In a few years, if you’re in a theater watching some sci-fi robot thriller, a real-life battle of the machines might unfold quietly before you: gadgets at the front of the house may seek out the optical signatures of bootleggers’ camcorders, then fire narrow beams of light directly into the lenses, blinding the cameras and saving the day for Hollywood’s bottom line.

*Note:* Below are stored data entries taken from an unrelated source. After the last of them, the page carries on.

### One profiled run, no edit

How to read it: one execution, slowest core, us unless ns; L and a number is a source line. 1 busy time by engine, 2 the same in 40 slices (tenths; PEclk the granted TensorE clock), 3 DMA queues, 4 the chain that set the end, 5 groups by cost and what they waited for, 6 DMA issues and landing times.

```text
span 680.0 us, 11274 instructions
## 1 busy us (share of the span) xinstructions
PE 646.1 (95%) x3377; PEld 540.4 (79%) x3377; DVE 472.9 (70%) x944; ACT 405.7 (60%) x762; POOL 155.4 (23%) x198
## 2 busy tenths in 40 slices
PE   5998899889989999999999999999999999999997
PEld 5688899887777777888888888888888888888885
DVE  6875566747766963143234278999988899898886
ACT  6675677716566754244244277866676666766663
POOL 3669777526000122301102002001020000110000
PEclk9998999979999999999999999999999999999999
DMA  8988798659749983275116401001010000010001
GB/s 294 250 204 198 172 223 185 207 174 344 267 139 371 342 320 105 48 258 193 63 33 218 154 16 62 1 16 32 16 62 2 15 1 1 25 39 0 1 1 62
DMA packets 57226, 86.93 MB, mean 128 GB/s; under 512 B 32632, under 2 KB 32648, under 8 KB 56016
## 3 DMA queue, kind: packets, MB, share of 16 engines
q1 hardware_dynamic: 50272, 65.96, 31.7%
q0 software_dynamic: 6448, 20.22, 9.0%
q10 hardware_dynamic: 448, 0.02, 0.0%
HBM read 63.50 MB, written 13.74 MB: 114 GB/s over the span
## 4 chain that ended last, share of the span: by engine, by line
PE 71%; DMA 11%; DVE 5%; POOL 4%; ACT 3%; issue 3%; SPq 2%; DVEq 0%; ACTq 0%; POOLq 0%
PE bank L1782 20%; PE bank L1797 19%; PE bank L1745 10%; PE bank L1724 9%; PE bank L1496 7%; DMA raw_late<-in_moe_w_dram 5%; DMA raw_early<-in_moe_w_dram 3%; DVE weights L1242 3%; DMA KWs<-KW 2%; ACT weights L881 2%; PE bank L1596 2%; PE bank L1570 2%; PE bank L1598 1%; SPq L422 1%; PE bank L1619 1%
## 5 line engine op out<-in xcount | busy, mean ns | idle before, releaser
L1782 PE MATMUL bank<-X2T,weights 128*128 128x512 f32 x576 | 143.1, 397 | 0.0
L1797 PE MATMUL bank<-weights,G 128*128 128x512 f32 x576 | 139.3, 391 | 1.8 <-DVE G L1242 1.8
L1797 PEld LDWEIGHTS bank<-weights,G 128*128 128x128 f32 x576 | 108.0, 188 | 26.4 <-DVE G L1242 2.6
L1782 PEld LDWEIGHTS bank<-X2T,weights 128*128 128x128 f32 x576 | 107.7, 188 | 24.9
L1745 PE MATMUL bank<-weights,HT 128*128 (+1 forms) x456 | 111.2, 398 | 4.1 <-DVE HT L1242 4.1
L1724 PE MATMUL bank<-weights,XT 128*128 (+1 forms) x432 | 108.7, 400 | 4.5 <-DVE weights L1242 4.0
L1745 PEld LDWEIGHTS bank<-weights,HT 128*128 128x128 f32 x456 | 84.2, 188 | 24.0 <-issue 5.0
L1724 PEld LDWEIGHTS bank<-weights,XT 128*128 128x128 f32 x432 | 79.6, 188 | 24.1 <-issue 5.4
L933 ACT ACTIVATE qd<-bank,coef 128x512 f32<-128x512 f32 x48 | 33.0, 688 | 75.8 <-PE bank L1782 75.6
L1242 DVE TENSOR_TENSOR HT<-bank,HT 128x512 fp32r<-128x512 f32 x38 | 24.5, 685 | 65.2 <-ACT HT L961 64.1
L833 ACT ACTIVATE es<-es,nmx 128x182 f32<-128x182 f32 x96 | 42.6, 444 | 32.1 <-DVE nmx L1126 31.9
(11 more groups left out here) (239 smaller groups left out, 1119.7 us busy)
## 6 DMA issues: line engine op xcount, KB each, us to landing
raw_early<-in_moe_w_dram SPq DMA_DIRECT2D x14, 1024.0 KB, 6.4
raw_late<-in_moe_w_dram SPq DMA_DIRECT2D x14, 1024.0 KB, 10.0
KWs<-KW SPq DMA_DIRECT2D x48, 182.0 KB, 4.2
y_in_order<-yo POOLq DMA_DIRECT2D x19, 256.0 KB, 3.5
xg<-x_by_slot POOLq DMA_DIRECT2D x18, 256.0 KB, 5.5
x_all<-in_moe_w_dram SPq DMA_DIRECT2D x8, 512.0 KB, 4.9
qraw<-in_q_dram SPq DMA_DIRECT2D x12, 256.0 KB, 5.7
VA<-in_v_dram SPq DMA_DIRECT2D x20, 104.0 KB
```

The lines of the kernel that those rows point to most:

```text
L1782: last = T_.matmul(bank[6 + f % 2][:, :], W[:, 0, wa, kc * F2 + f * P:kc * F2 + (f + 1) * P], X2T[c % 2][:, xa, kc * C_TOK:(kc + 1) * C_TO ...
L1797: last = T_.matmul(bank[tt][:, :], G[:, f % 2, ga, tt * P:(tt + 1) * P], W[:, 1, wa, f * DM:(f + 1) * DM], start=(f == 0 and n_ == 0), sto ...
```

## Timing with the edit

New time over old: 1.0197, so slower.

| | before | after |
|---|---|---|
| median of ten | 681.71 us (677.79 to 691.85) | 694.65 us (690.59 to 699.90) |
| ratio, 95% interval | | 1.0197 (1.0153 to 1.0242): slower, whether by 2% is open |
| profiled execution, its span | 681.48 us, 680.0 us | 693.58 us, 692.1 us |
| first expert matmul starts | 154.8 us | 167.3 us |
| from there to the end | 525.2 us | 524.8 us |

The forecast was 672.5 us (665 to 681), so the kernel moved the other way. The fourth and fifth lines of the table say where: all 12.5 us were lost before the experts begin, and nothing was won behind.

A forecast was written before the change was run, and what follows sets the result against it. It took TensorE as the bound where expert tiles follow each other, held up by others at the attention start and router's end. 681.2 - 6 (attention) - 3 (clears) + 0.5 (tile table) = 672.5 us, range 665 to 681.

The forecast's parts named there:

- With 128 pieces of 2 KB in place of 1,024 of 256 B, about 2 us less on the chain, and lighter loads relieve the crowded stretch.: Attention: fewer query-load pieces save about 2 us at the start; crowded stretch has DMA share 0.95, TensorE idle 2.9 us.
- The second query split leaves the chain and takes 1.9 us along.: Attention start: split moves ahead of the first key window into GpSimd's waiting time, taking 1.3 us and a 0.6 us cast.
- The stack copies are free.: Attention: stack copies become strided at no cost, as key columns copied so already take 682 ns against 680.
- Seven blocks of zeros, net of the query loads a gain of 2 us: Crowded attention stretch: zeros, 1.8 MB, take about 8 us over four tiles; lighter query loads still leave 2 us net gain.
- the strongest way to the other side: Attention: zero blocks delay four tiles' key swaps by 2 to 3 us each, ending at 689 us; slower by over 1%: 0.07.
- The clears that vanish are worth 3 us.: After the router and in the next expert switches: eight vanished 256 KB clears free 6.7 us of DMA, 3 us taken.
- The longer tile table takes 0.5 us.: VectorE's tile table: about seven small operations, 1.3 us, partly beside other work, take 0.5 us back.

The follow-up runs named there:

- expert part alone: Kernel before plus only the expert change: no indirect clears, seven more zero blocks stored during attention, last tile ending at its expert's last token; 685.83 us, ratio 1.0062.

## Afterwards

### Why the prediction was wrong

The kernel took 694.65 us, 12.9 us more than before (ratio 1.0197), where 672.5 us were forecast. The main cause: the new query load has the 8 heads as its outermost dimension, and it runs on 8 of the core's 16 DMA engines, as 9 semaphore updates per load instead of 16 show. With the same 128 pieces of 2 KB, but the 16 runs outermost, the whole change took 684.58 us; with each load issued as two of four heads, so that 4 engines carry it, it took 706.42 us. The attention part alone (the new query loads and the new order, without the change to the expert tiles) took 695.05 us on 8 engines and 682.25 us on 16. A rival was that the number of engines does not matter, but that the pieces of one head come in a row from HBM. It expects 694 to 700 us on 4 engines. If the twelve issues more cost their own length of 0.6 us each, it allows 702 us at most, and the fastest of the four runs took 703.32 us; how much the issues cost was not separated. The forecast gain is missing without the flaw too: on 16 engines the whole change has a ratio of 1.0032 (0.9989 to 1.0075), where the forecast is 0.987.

With the Motion Picture Association of America estimating that piracy of newly released movies involves in-theater camcorders 90 percent of the time, a counteroffensive is taking shape. Technology prototyped by researchers at the Georgia Institute of Technology in June exploits the fact that all digital cameras use light-catching sensors that also reflect light back. The Georgia Tech system shines a weak infrared beam–invisible to humans–into the audience and identifies cameras by the reflected infrared light. If the system spots a camcorder, it zaps it with a narrow beam of white light, producing large splotches on the recording. Gregory Abowd, the computer scientist who led development of the technology, has launched a startup company to commercialize it, DominINC.
A different approach comes from the Content Security subsidiary of Paris-based Thomson, which opened a demo center in Burbank, CA, this year. Its technology damages illicit recordings by doctoring the movies themselves, digitally inserting extra frames containing things like flashes of light or the words “illegal copy,” says chief technology officer Jian Zhao.
The inserted frames are undetectable to people in the theater, but because of the difference between movie and video frame rates, they show up in the pirated copies. The doctored frames appear at random rates so bootleggers can’t beat the system.
Brad Hunt, chief technology officer for the Motion Picture Association, says the industry wants to make sure such technologies won’t distract moviegoers. But with hundreds of millions of dollars on the line, the industry is eager for solutions in the next several years, he says.